To implement it, just create a database called “Admin”. Run the attached creation script, and then create a set of views in any target databases to collect fragmentation data. (There’s probably a more elegant way to implement this last piece; I kinda banged this out over a few hours and then moved on.) Create a set of jobs then with the following schedules:

  1. A Daily Report job – run dbo.Daily_Data_Colleciton
  2. A Daily Maintenance job – run dbo.Daily_Database_Maintenance
  3. A Weekly Maintenance job – run dbo.Weekly_Database_Maintenance

#2 and #3 could be combined if desired, I imagine as a weekly run on a Saturday. Right here, combined with a database backup (and an automated restore) you’re well ahead of the game.

Didn’t take much work, and I found pretty quickly that 1) we needed to add a ton more indexing, especially as our table would start to bloat – and that the Optimize for Ad Hoc Workloads flag was (incorrectly) set to 0. And our SQL Server Agent was set to manual startup. no Bueno!!

Notes:

  • I mucked around a little with using WMI to view not just SQL’s portion of CPU stress, but the entire CPU demands on the production SQL box.
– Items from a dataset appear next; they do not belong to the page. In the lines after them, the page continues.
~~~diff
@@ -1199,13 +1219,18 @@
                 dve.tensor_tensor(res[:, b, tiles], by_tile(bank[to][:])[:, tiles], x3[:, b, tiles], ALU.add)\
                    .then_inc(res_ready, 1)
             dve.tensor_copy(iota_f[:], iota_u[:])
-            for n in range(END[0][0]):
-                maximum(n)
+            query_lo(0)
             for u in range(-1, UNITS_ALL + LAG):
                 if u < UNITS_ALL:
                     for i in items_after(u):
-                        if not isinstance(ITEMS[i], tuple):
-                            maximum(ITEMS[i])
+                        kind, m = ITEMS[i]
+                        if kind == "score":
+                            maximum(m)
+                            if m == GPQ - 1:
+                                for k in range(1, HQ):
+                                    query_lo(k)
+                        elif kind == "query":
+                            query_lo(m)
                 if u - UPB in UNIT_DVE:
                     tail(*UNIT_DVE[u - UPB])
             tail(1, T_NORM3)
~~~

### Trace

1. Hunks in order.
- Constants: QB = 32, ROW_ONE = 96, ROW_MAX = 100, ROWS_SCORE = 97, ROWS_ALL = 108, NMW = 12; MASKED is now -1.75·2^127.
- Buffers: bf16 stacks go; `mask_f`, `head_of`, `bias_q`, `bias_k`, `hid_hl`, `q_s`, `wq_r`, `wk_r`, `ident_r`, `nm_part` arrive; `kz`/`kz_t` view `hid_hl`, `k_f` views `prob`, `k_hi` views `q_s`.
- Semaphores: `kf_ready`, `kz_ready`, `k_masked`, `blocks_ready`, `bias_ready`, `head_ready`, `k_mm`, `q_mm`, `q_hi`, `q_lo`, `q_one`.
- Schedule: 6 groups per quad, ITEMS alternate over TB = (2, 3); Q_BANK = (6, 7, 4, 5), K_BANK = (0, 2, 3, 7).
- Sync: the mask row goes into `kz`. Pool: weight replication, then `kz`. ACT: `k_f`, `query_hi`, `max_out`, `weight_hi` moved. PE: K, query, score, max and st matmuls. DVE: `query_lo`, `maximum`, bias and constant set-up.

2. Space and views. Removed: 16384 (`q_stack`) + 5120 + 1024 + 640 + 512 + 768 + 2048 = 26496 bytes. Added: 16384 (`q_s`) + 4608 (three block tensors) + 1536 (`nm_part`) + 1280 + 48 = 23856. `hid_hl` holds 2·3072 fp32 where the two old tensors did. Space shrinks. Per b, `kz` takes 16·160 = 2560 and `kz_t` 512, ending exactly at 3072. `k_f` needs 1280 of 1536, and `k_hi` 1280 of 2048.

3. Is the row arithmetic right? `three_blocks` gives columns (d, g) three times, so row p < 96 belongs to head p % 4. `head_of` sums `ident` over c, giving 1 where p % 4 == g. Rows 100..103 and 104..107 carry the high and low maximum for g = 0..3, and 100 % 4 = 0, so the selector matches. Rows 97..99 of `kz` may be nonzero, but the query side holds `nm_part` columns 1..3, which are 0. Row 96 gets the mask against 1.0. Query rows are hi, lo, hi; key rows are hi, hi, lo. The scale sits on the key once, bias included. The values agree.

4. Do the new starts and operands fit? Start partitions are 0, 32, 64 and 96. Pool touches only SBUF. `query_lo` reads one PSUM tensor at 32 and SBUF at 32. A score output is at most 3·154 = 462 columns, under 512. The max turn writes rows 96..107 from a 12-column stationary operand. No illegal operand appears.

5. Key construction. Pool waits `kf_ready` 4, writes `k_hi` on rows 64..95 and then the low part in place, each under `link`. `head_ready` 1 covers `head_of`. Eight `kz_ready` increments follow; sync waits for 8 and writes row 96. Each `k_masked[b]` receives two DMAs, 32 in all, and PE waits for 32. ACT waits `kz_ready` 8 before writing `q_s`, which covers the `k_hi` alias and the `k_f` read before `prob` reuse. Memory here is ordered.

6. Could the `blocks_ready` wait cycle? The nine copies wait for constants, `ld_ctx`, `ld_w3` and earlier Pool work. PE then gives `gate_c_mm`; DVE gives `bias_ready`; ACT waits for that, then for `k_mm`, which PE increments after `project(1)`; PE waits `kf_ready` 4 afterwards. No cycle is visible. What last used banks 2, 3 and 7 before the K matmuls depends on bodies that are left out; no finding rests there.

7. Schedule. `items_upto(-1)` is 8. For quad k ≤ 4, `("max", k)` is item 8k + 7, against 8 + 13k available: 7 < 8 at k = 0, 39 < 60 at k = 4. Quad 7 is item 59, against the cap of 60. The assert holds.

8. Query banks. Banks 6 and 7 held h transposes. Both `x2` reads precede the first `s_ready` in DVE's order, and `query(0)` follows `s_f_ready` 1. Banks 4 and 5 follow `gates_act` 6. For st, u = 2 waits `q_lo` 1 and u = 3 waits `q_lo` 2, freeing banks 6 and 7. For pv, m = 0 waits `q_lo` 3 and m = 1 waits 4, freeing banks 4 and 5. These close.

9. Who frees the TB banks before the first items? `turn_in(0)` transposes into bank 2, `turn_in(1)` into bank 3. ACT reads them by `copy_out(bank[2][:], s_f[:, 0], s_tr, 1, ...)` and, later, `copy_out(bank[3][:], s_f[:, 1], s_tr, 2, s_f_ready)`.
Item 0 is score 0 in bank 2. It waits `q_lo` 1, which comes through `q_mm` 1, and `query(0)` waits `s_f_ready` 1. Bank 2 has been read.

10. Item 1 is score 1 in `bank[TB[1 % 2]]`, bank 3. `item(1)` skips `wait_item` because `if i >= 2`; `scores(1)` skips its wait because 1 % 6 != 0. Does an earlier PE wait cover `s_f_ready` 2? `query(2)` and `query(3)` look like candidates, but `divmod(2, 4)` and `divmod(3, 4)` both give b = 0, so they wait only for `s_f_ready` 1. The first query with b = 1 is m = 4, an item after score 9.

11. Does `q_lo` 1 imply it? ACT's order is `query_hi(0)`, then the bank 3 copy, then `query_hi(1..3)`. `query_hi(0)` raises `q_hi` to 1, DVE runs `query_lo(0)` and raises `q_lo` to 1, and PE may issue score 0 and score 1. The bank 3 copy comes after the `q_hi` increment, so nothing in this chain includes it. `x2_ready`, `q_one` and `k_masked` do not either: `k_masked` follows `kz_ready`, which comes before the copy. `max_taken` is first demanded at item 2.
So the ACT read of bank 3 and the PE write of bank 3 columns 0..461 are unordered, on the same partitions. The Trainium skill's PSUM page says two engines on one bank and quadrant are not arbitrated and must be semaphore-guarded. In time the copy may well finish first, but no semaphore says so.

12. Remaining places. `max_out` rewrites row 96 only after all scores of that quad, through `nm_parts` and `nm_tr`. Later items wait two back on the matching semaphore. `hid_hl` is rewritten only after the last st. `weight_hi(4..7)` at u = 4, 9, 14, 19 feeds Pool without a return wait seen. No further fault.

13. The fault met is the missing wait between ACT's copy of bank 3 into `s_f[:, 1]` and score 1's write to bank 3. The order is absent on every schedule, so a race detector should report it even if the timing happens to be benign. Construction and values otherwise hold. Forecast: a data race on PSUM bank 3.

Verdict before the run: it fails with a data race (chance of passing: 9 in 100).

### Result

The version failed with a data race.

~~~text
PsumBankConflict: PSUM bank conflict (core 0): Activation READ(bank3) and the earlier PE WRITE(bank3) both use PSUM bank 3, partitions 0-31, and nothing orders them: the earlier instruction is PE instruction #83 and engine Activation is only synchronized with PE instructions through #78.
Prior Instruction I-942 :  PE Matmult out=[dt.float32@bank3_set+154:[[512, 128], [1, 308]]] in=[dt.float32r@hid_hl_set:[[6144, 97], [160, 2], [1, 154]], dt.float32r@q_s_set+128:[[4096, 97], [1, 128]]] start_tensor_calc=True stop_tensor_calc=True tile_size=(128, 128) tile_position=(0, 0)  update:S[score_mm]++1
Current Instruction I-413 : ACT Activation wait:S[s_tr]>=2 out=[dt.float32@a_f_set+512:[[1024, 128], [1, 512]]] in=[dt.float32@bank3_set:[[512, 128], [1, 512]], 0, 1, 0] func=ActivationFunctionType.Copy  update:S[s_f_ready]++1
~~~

However, on most environments, SQL is going to be the bulk of the stress. It didn’t seem worth it – and having to turn on CLR on the SQL box isn’t a great solution. The DVM’s that come with SQL Server are fine. If you wanted to do this, it’s easy and runs fairly fast – just copy the DBStats.Database.CLRFunctions.dll from the 9781439247708_CH06 code download from this source (Chap06 folder) and copy it out to the same Data folder that you use for all your system databases (for me this was H:\MSSQL11_0.MSSQLSERVER\MSSQL\DATA ).
  • There’s a great free reindexing/statistics tool that I want to look into: http://ola.hallengren.com/sql-server-index-and-statistics-maintenance.html
  • Note that the fragmentation script from the Apress book I referenced above was fubar – went with a riff on this article http://www.sqlservercentral.com/Forums/Topic499564-357-1.aspx instead.
  • And I can’t recommend highly enough the DMV’s and SQL found at http://sqlserverperformance.wordpress.com.. This guy is a genius and if you want to start digging deeply into why your server is lagging, this is a great place to begin. I also really like the section on looking for bad NC indexes or missing indexes.
  • Future refinements: Add Backup information to the daily job.

Some explanatory text of the embedded SQL:

  • usp_RunCheckdb
    • this runs and if the db size is less than 50 GB it runs DBCC CHECKDB(DBNAME) WITH NO_INFOMSGS
  • usp_Collect_login_trace
    • See the LoginAuditTrace table – has records tracking the last login.
  • updateStat_onAllDbs
    • runs exec UpdateStat_OnAllDbs – which basically fires off execute sp_updatestats on every database that’s read_write, online, and multi-User and not in master/model/tempdb
  • usp_IndexMaintenance – runs indexes that are excessively fragmented. A nifty set of SQL here!
  • and an index fragmentation job with two steps:
    • GetLargeDbs (inserts into a table Auto_Exception_Lst a set of databases >50GB
    • usp_CollectFragmentation
  • And last but not least –
  • Other sprocs:
    • GetSysConfigDetails – checks the server parallelism and AWE. Run rarely.
    • sp_GetBackupStatus – old, replaced by other jobs to check backup – usp_BackupDB_Info
    • usp_Alter_Index
    • usp_BackupDB_Info – shows most recent backup for each db.
    • usp_cluster_loadbalance_checker – checks if load balancing is running normally on SQL Server clusters.
    • usp_CollectFragmentation – collect fragmentation information (a good alternative)
    • usp_fileconfig – shows the drive location and size of each logical filename in SQL.
    • usp_GetLastRunCheckdb – shows the last run of CheckDB for each db. Shouldn’t be necessary with usp_RunCheckDb above.
    • usp_IndexDefrag – runs a rebuild/reorganize on fragmented indexes. Superceded by usp_IndexMaintenance.